The gathering was a follow-up to last September’s forum on the same theme in Pittsfield, but this time in the more affluent – and whiter – South County. “There is an imaginary line between North and South County,” said Dennis Powell, president of the Berkshire County NAACP and a Pittsfield resident who was born and raised in the city. “It passes right through Guido’s,” he added (to nervous laughter), referring to the food emporium’s northern location on the Pittsfield / Lenox line.

Dr. Eden Renee-Hayes, Dean of Equity and Inclusion at Bard College of Simon’s Rock. Photo: Amelia Silver

BRIDGE stands for “Berkshire Resources for Integration of Diverse Groups through Education,” and the four panelists embodied those ideas in their own professional and personal lives. Besides Powell, panelists included educator and community activist Shirley Edgerton, Dr. Eden-Renee Hayes, Dean of Equity and Inclusion and Associate Professor of Psychology at Bard College at Simon’s Rock, and Alfred Enchill, District Aide in State Sen. Adam Hinds‘ Berkshire County office – another son of the Berkshires – who moderated the event as a private citizen. BRIDGE educator Stephanie Wright, St. James Liaison Jane Burke, BRIDGE Board Co-Secretary Ari Cameron, and Powell provided welcoming remarks.

“I’m not an ‘expert’ in being black,” Powell commented; ”I am black.” Hayes said that in her roles as dean and professor she expects to be educating people about racial attitudes, but she noted that it shouldn’t be every black person’s job to raise awareness of bias in others when it emerges, often in small ways that can accumulate and produce a feeling of exclusion. Her mode is to “presume positive intent” in dealing with others, but she said she has had to confront instances of bias even if unintended.

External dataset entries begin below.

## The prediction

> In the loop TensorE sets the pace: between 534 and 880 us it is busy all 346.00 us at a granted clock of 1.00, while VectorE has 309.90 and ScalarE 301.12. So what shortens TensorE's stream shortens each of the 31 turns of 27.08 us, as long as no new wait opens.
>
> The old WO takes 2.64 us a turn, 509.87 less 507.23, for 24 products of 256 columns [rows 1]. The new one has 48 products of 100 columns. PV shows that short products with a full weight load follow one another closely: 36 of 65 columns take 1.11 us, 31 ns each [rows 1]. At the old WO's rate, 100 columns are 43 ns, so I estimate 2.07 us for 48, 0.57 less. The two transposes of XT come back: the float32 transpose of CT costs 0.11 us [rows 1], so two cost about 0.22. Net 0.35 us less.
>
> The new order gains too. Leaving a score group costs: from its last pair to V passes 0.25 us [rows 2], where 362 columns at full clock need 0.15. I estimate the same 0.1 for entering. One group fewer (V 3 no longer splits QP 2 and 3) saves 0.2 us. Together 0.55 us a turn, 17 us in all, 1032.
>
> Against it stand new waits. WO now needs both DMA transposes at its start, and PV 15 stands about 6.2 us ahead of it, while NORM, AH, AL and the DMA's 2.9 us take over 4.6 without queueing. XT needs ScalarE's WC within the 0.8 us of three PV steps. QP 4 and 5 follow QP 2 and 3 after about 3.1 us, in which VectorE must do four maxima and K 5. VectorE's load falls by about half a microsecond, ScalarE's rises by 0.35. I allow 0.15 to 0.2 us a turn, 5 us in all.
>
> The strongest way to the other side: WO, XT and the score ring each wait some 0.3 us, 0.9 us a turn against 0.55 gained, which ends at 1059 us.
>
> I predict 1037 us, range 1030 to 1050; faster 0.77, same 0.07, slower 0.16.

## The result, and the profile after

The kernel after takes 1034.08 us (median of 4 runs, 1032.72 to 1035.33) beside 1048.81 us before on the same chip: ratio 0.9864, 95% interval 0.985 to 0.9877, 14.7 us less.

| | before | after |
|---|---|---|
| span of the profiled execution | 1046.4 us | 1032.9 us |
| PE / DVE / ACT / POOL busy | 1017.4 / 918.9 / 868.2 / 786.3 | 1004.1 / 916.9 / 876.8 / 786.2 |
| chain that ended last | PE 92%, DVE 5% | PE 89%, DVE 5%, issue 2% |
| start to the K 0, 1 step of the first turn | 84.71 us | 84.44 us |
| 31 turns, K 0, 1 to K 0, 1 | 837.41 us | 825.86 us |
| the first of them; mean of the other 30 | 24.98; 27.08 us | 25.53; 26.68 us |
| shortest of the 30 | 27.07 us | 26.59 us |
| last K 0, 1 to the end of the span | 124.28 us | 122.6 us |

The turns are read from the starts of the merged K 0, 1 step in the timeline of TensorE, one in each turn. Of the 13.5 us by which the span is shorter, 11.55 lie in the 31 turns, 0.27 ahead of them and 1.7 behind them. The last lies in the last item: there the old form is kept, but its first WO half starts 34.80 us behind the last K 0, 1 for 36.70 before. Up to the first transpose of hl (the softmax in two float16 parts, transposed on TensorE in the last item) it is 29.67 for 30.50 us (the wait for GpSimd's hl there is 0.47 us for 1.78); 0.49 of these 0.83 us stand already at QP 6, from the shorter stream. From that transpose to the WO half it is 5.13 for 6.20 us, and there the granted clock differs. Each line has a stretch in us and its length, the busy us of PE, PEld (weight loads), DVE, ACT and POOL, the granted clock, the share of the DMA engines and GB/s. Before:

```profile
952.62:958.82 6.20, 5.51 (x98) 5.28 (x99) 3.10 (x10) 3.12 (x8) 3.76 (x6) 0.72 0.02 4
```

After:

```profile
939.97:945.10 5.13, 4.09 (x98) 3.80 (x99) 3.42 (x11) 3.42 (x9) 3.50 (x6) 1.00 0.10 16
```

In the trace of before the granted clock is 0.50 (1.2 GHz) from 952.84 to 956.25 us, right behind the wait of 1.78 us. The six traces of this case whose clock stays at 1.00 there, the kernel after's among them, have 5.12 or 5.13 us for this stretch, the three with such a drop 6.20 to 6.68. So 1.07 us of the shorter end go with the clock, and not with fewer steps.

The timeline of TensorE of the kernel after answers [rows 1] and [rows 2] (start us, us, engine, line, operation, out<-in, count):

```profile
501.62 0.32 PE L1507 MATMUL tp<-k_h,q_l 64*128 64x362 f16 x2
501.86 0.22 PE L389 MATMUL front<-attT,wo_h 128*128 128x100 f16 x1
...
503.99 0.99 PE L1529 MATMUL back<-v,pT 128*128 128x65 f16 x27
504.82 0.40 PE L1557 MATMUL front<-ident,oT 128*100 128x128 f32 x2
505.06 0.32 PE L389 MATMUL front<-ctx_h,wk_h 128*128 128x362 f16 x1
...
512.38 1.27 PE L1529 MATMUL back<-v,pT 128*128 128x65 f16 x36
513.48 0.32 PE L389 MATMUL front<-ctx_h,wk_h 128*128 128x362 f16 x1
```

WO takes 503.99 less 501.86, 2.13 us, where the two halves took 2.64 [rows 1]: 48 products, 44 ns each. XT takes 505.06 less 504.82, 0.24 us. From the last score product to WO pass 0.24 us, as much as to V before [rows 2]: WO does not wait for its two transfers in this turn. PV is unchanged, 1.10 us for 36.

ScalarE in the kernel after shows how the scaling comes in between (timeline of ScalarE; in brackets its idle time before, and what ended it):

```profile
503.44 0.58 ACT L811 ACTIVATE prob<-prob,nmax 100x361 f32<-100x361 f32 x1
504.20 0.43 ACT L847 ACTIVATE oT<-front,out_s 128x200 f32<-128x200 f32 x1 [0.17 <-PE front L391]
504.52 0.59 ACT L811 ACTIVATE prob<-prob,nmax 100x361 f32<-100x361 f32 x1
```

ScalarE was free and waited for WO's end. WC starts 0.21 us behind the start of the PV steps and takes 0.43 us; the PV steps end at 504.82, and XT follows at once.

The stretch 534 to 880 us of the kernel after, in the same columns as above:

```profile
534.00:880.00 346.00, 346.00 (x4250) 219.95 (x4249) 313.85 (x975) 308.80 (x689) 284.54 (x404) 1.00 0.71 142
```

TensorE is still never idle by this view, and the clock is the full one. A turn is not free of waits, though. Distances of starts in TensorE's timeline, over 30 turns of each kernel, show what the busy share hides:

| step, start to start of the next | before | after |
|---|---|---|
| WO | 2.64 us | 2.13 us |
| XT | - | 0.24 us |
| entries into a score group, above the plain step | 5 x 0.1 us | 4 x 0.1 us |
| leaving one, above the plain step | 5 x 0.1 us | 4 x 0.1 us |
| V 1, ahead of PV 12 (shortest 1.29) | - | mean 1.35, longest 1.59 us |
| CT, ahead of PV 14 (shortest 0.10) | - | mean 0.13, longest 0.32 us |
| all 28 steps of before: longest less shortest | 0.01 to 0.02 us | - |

Shirley Edgerton and Alfred Enchill, District Aide to state Sen. Adam Hinds. Photo: Amelia Silver

Both Edgerton and Hayes moved to the Berkshires from other parts of the country, the former 26 years ago, the latter ten. They spoke both as insiders and as people of color coming into communities from places with more mixed populations. Edgerton, cultural competency coach for the Pittsfield schools, stressed the need for teachers, parents, and black students themselves to set high expectations. She related how she helped a black student from Pittsfield who was homeless get into college in North Carolina, where she is now on the Dean’s list. She also spoke of the lessons in “code-switching” she gives to students and to her own grandchildren – how to behave in the white world as opposed to how you might behave with black friends and family.

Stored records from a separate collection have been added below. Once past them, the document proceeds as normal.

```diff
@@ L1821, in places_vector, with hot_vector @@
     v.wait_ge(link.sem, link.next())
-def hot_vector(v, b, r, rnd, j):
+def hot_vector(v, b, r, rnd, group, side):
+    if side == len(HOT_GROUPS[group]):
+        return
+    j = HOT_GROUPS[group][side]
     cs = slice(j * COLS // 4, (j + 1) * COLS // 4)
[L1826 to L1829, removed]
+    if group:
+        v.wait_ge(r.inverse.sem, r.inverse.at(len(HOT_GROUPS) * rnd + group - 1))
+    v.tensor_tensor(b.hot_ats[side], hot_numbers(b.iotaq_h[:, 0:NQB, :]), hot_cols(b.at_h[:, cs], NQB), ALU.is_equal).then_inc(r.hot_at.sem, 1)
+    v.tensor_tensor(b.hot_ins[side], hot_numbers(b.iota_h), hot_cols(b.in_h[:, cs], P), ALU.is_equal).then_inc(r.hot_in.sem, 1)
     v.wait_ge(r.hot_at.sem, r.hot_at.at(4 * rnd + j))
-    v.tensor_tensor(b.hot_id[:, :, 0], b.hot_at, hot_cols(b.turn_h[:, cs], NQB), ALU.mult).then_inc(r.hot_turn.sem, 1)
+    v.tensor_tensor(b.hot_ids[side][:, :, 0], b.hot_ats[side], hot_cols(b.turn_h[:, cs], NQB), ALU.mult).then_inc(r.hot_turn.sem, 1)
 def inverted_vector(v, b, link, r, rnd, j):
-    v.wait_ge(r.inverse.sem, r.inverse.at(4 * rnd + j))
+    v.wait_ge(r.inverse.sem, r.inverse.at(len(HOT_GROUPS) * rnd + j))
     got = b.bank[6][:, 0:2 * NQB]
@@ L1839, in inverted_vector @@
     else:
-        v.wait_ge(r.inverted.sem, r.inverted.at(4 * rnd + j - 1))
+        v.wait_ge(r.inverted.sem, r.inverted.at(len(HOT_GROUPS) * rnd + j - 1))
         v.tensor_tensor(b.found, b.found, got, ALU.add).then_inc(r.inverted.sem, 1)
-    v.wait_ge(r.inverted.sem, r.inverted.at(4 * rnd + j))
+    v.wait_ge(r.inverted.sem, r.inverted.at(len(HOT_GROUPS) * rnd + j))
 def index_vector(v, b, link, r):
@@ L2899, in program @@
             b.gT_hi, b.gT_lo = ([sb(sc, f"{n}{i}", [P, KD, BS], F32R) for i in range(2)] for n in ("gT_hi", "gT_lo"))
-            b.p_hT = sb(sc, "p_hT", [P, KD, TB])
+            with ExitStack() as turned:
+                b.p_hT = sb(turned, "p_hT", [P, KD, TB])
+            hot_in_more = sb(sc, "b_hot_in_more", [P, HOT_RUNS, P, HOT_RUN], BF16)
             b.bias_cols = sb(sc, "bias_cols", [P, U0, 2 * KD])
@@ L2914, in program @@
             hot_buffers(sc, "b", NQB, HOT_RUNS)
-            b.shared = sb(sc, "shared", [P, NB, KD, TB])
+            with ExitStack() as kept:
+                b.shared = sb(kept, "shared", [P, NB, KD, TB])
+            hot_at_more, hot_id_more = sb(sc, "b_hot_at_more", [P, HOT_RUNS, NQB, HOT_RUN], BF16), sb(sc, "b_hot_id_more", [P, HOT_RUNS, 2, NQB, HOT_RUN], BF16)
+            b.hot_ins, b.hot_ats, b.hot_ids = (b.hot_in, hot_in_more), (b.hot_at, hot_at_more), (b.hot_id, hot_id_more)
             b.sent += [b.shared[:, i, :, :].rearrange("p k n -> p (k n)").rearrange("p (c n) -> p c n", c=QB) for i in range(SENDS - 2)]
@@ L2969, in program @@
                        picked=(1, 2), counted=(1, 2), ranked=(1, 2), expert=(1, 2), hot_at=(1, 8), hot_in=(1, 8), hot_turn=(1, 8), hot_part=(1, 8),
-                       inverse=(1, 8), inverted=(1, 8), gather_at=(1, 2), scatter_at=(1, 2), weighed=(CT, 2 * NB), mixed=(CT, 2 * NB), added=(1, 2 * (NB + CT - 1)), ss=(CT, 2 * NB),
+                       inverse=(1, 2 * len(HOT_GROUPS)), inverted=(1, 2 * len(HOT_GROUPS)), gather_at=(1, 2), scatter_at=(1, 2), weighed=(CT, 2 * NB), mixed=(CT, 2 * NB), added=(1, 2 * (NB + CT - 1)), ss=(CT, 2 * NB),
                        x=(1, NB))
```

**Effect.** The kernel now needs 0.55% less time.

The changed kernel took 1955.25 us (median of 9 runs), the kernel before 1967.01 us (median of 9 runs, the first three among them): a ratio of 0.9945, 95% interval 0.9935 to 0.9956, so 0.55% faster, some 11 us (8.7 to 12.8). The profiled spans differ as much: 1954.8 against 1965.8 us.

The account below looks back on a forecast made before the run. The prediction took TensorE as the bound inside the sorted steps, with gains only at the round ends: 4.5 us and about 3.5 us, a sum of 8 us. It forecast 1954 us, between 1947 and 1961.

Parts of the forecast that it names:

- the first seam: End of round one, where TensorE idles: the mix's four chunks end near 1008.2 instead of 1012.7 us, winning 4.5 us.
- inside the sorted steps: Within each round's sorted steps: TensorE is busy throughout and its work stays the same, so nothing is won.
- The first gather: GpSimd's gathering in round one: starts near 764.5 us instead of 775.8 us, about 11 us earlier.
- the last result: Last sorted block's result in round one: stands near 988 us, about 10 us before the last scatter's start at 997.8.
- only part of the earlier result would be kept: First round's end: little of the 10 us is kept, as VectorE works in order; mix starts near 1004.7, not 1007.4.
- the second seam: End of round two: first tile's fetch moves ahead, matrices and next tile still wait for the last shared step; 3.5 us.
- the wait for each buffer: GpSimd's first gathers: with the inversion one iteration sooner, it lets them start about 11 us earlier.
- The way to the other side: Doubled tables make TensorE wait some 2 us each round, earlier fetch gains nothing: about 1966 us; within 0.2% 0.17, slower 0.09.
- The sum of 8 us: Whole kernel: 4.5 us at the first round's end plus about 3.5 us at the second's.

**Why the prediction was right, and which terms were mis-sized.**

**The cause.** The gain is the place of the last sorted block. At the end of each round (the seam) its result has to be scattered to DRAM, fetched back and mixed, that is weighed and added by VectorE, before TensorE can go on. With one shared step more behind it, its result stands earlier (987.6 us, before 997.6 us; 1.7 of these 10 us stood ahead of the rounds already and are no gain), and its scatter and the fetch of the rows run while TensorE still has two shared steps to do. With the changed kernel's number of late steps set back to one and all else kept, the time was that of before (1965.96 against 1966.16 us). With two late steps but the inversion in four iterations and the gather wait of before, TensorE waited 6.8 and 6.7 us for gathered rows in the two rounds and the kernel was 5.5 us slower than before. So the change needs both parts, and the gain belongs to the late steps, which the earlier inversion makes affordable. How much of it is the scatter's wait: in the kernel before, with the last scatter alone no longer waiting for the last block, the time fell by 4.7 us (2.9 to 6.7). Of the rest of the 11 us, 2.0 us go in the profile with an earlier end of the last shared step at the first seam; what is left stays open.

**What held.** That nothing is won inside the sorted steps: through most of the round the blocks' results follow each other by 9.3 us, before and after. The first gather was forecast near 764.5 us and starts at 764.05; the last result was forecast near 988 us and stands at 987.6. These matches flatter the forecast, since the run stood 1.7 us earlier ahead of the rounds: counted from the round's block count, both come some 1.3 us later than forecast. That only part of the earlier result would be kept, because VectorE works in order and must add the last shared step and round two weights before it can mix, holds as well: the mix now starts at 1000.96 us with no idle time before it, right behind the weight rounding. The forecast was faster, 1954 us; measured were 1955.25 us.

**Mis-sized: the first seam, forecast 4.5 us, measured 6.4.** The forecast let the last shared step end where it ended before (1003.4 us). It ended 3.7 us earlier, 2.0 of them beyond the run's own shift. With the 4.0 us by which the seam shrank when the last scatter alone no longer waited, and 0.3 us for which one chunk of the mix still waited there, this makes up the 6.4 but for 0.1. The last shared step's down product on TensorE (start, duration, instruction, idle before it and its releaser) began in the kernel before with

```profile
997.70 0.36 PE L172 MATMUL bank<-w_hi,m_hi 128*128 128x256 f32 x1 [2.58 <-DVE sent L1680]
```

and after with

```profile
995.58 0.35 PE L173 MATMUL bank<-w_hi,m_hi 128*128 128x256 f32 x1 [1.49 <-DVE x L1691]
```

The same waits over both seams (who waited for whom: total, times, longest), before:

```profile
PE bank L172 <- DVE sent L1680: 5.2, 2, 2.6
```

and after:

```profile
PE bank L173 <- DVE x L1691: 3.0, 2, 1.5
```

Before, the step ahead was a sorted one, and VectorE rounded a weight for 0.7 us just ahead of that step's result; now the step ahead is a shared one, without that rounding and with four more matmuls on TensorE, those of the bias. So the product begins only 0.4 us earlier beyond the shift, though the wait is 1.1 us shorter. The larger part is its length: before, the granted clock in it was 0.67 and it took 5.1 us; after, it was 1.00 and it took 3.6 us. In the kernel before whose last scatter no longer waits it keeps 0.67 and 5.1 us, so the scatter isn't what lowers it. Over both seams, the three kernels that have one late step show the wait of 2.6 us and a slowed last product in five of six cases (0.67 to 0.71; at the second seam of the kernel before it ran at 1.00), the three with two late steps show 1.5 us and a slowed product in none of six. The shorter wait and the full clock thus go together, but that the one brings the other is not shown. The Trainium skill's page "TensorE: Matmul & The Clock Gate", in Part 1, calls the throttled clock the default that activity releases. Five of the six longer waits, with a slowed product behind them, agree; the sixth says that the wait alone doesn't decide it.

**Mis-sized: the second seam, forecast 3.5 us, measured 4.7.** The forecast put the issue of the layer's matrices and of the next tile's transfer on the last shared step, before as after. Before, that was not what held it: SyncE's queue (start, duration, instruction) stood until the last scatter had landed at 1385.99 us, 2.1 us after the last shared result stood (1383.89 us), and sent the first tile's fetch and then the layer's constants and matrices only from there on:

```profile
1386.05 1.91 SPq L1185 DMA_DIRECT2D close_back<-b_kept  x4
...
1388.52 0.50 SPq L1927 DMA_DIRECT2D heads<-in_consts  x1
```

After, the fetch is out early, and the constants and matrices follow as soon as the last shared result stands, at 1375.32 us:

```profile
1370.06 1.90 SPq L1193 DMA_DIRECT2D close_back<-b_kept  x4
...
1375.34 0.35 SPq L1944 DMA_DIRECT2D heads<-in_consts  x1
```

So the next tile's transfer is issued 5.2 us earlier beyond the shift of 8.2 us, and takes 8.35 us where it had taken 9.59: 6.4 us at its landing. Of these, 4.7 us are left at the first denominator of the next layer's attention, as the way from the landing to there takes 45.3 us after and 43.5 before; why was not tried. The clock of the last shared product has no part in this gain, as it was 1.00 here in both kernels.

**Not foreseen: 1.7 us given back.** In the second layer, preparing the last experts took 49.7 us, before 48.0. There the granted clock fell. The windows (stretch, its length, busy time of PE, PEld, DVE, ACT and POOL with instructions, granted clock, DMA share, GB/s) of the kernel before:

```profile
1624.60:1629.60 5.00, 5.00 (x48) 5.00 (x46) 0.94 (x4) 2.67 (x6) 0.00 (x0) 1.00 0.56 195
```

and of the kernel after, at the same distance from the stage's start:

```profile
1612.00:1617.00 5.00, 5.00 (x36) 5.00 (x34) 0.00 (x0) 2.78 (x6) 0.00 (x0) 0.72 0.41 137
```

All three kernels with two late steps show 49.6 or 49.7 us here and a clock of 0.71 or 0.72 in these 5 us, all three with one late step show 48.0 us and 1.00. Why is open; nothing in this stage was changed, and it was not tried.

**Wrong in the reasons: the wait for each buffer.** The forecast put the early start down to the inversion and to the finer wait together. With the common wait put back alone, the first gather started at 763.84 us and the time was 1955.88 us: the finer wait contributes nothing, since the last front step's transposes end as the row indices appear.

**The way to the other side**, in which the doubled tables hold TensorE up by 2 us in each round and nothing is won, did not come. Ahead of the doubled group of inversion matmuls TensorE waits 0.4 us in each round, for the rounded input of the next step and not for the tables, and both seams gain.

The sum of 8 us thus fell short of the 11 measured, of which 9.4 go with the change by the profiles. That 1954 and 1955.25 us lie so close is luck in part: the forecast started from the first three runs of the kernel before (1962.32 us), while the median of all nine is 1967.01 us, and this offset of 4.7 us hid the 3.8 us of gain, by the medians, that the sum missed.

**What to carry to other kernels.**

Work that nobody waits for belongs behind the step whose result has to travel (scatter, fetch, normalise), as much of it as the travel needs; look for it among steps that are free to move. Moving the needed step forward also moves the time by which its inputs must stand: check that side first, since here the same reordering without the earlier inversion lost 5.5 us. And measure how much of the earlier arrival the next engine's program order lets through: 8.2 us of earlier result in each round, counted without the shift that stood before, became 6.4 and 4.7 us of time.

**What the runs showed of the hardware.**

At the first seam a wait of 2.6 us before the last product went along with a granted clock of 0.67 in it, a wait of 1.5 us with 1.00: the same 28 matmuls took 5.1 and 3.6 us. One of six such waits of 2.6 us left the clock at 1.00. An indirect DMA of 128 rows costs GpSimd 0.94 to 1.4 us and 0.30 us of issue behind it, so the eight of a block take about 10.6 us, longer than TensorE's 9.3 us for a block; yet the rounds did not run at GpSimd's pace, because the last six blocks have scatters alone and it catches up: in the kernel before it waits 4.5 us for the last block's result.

Powell offered views of race relations in America and the Berkshires that ranged from dark to guardedly optimistic. “I am here to tell you not what you want to hear but what you need to hear,” he said. Asked what had changed from the time of the founding of the NAACP in 1909 to the present, Powell replied, “Too little. Ropes have given way to bullets. We’ve seen ‘Serve and Protect’ replaced by ‘Enforce.’ The fear that black families have when their children leave the house is the same as it was in 1909.” He related his own experiences as the victim of job discrimination, and he lamented the lack of role models for young black men in the Berkshires; for him, he said, it was his grandmother’s hand that guided him. At the same time, he spoke  encouragingly of students from Williams College mentoring Pittsfield public school students (where black enrollment is 11 percent) and recounted movingly about how he is trying to teach his three local grandchildren to navigate the world. He puts his energy into young people now, he says, and pointed to 20-something Enchill as one of them, eliciting a broad smile from the latter.

After questions and comments from the audience, Powell put in a pitch for the exhibit “Their Stories: Oral Histories from the NAACP,” about African Americans from the Berkshires, now at the Berkshire Museum in Pittsfield. You read about it Monday on The Edge.